Records drawn from a dataset
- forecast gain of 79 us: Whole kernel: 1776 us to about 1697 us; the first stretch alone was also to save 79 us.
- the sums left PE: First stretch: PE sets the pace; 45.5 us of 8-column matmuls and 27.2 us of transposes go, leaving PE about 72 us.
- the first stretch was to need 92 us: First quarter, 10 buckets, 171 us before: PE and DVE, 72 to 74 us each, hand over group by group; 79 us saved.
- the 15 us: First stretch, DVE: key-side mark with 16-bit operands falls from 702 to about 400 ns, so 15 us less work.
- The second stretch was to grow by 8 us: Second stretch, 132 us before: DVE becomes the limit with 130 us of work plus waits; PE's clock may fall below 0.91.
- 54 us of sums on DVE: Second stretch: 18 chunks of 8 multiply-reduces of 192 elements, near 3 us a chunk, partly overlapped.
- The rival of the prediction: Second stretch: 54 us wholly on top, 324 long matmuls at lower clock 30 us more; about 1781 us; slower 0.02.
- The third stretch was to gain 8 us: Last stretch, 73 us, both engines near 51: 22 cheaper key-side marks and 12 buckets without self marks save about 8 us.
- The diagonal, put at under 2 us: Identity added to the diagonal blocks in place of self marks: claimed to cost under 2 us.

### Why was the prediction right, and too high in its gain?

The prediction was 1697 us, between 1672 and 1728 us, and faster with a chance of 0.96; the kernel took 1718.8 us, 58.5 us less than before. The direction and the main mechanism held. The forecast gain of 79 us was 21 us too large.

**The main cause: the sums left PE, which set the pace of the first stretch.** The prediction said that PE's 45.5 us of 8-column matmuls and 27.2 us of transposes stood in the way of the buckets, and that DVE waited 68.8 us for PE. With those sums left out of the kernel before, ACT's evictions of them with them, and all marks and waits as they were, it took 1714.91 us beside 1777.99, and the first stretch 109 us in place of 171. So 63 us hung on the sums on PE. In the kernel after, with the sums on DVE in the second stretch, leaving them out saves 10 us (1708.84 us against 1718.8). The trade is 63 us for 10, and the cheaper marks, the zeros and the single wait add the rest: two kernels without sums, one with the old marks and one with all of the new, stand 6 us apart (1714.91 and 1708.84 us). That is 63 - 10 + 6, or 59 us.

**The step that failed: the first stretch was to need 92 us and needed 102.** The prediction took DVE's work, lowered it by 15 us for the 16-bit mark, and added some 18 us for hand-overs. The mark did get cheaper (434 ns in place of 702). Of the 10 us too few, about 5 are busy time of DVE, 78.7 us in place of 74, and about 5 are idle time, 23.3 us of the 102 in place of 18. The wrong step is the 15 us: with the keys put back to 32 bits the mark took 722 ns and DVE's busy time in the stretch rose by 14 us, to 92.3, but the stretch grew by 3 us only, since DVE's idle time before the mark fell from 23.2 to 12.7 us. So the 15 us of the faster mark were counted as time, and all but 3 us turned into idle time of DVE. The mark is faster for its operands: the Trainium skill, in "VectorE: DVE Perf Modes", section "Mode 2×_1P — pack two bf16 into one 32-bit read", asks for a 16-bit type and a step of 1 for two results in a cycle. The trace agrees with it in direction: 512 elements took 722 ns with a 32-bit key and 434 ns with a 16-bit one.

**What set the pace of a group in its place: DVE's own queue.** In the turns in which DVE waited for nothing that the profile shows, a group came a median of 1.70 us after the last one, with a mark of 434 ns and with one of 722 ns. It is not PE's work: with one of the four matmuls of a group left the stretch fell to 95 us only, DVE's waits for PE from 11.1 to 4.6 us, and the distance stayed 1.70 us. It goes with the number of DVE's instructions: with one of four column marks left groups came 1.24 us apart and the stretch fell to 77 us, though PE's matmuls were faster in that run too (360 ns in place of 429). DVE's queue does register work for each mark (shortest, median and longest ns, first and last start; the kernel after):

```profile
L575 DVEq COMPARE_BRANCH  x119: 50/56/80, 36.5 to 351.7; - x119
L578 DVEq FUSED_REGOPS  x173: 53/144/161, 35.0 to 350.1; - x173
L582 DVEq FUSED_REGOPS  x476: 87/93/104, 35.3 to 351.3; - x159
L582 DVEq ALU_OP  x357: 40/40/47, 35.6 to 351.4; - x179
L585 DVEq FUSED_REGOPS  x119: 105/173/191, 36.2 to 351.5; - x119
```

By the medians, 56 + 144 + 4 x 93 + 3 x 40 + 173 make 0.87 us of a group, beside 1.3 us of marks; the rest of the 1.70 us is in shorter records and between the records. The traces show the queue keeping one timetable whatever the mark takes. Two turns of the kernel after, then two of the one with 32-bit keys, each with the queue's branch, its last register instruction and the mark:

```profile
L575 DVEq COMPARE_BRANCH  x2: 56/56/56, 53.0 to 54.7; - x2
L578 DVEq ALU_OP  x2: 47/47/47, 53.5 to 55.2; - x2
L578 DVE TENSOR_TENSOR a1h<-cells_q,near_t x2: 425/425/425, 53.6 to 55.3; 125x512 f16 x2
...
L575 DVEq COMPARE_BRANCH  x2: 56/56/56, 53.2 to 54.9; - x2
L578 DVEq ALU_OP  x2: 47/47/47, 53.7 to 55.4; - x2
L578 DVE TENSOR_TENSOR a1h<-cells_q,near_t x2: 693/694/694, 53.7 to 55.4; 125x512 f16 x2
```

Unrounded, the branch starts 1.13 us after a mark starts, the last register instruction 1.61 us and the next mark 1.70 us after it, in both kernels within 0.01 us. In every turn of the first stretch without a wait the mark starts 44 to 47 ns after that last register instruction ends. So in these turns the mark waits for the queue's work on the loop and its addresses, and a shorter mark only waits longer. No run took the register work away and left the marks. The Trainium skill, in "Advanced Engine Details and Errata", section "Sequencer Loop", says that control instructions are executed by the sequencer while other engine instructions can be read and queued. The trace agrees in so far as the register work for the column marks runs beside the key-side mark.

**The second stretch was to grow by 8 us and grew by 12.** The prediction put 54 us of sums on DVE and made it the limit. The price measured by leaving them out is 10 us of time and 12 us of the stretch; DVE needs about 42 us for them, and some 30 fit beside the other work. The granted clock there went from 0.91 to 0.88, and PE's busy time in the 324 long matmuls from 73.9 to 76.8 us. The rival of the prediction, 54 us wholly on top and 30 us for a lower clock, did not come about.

■ **WHAT TO DO**:
Every entry above should come back exactly as written.

■ **ANSWER TO THIS PROBLEM**:
- forecast gain of 79 us: Whole kernel: 1776 us to about 1697 us; the first stretch alone was also to save 79 us.
- the sums left PE: First stretch: PE sets the pace; 45.5 us of 8-column matmuls and 27.2 us of transposes go, leaving PE about 72 us.
- the first stretch was to need 92 us: First quarter, 10 buckets, 171 us before: PE and DVE, 72 to 74 us each, hand over group by group; 79 us saved.
- the 15 us: First stretch, DVE: key-side mark with 16-bit operands falls from 702 to about 400 ns, so 15 us less work.
- The second stretch was to grow by 8 us: Second stretch, 132 us before: DVE becomes the limit with 130 us of work plus waits; PE's clock may fall below 0.91.
- 54 us of sums on DVE: Second stretch: 18 chunks of 8 multiply-reduces of 192 elements, near 3 us a chunk, partly overlapped.
- The rival of the prediction: Second stretch: 54 us wholly on top, 324 long matmuls at lower clock 30 us more; about 1781 us; slower 0.02.
- The third stretch was to gain 8 us: Last stretch, 73 us, both engines near 51: 22 cheaper key-side marks and 12 buckets without self marks save about 8 us.
- The diagonal, put at under 2 us: Identity added to the diagonal blocks in place of self marks: claimed to cost under 2 us.

### Why was the prediction right, and too high in its gain?

The prediction was 1697 us, between 1672 and 1728 us, and faster with a chance of 0.96; the kernel took 1718.8 us, 58.5 us less than before. The direction and the main mechanism held. The forecast gain of 79 us was 21 us too large.

**The main cause: the sums left PE, which set the pace of the first stretch.** The prediction said that PE's 45.5 us of 8-column matmuls and 27.2 us of transposes stood in the way of the buckets, and that DVE waited 68.8 us for PE. With those sums left out of the kernel before, ACT's evictions of them with them, and all marks and waits as they were, it took 1714.91 us beside 1777.99, and the first stretch 109 us in place of 171. So 63 us hung on the sums on PE. In the kernel after, with the sums on DVE in the second stretch, leaving them out saves 10 us (1708.84 us against 1718.8). The trade is 63 us for 10, and the cheaper marks, the zeros and the single wait add the rest: two kernels without sums, one with the old marks and one with all of the new, stand 6 us apart (1714.91 and 1708.84 us). That is 63 - 10 + 6, or 59 us.

**The step that failed: the first stretch was to need 92 us and needed 102.** The prediction took DVE's work, lowered it by 15 us for the 16-bit mark, and added some 18 us for hand-overs. The mark did get cheaper (434 ns in place of 702). Of the 10 us too few, about 5 are busy time of DVE, 78.7 us in place of 74, and about 5 are idle time, 23.3 us of the 102 in place of 18. The wrong step is the 15 us: with the keys put back to 32 bits the mark took 722 ns and DVE's busy time in the stretch rose by 14 us, to 92.3, but the stretch grew by 3 us only, since DVE's idle time before the mark fell from 23.2 to 12.7 us. So the 15 us of the faster mark were counted as time, and all but 3 us turned into idle time of DVE. The mark is faster for its operands: the Trainium skill, in "VectorE: DVE Perf Modes", section "Mode 2×_1P — pack two bf16 into one 32-bit read", asks for a 16-bit type and a step of 1 for two results in a cycle. The trace agrees with it in direction: 512 elements took 722 ns with a 32-bit key and 434 ns with a 16-bit one.

**What set the pace of a group in its place: DVE's own queue.** In the turns in which DVE waited for nothing that the profile shows, a group came a median of 1.70 us after the last one, with a mark of 434 ns and with one of 722 ns. It is not PE's work: with one of the four matmuls of a group left the stretch fell to 95 us only, DVE's waits for PE from 11.1 to 4.6 us, and the distance stayed 1.70 us. It goes with the number of DVE's instructions: with one of four column marks left groups came 1.24 us apart and the stretch fell to 77 us, though PE's matmuls were faster in that run too (360 ns in place of 429). DVE's queue does register work for each mark (shortest, median and longest ns, first and last start; the kernel after):

```profile
L575 DVEq COMPARE_BRANCH  x119: 50/56/80, 36.5 to 351.7; - x119
L578 DVEq FUSED_REGOPS  x173: 53/144/161, 35.0 to 350.1; - x173
L582 DVEq FUSED_REGOPS  x476: 87/93/104, 35.3 to 351.3; - x159
L582 DVEq ALU_OP  x357: 40/40/47, 35.6 to 351.4; - x179
L585 DVEq FUSED_REGOPS  x119: 105/173/191, 36.2 to 351.5; - x119
```

By the medians, 56 + 144 + 4 x 93 + 3 x 40 + 173 make 0.87 us of a group, beside 1.3 us of marks; the rest of the 1.70 us is in shorter records and between the records. The traces show the queue keeping one timetable whatever the mark takes. Two turns of the kernel after, then two of the one with 32-bit keys, each with the queue's branch, its last register instruction and the mark:

```profile
L575 DVEq COMPARE_BRANCH  x2: 56/56/56, 53.0 to 54.7; - x2
L578 DVEq ALU_OP  x2: 47/47/47, 53.5 to 55.2; - x2
L578 DVE TENSOR_TENSOR a1h<-cells_q,near_t x2: 425/425/425, 53.6 to 55.3; 125x512 f16 x2
...
L575 DVEq COMPARE_BRANCH  x2: 56/56/56, 53.2 to 54.9; - x2
L578 DVEq ALU_OP  x2: 47/47/47, 53.7 to 55.4; - x2
L578 DVE TENSOR_TENSOR a1h<-cells_q,near_t x2: 693/694/694, 53.7 to 55.4; 125x512 f16 x2
```

Unrounded, the branch starts 1.13 us after a mark starts, the last register instruction 1.61 us and the next mark 1.70 us after it, in both kernels within 0.01 us. In every turn of the first stretch without a wait the mark starts 44 to 47 ns after that last register instruction ends. So in these turns the mark waits for the queue's work on the loop and its addresses, and a shorter mark only waits longer. No run took the register work away and left the marks. The Trainium skill, in "Advanced Engine Details and Errata", section "Sequencer Loop", says that control instructions are executed by the sequencer while other engine instructions can be read and queued. The trace agrees in so far as the register work for the column marks runs beside the key-side mark.

**The second stretch was to grow by 8 us and grew by 12.** The prediction put 54 us of sums on DVE and made it the limit. The price measured by leaving them out is 10 us of time and 12 us of the stretch; DVE needs about 42 us for them, and some 30 fit beside the other work. The granted clock there went from 0.91 to 0.88, and PE's busy time in the 324 long matmuls from 73.9 to 76.8 us. The rival of the prediction, 54 us wholly on top and 30 us for a lower clock, did not come about.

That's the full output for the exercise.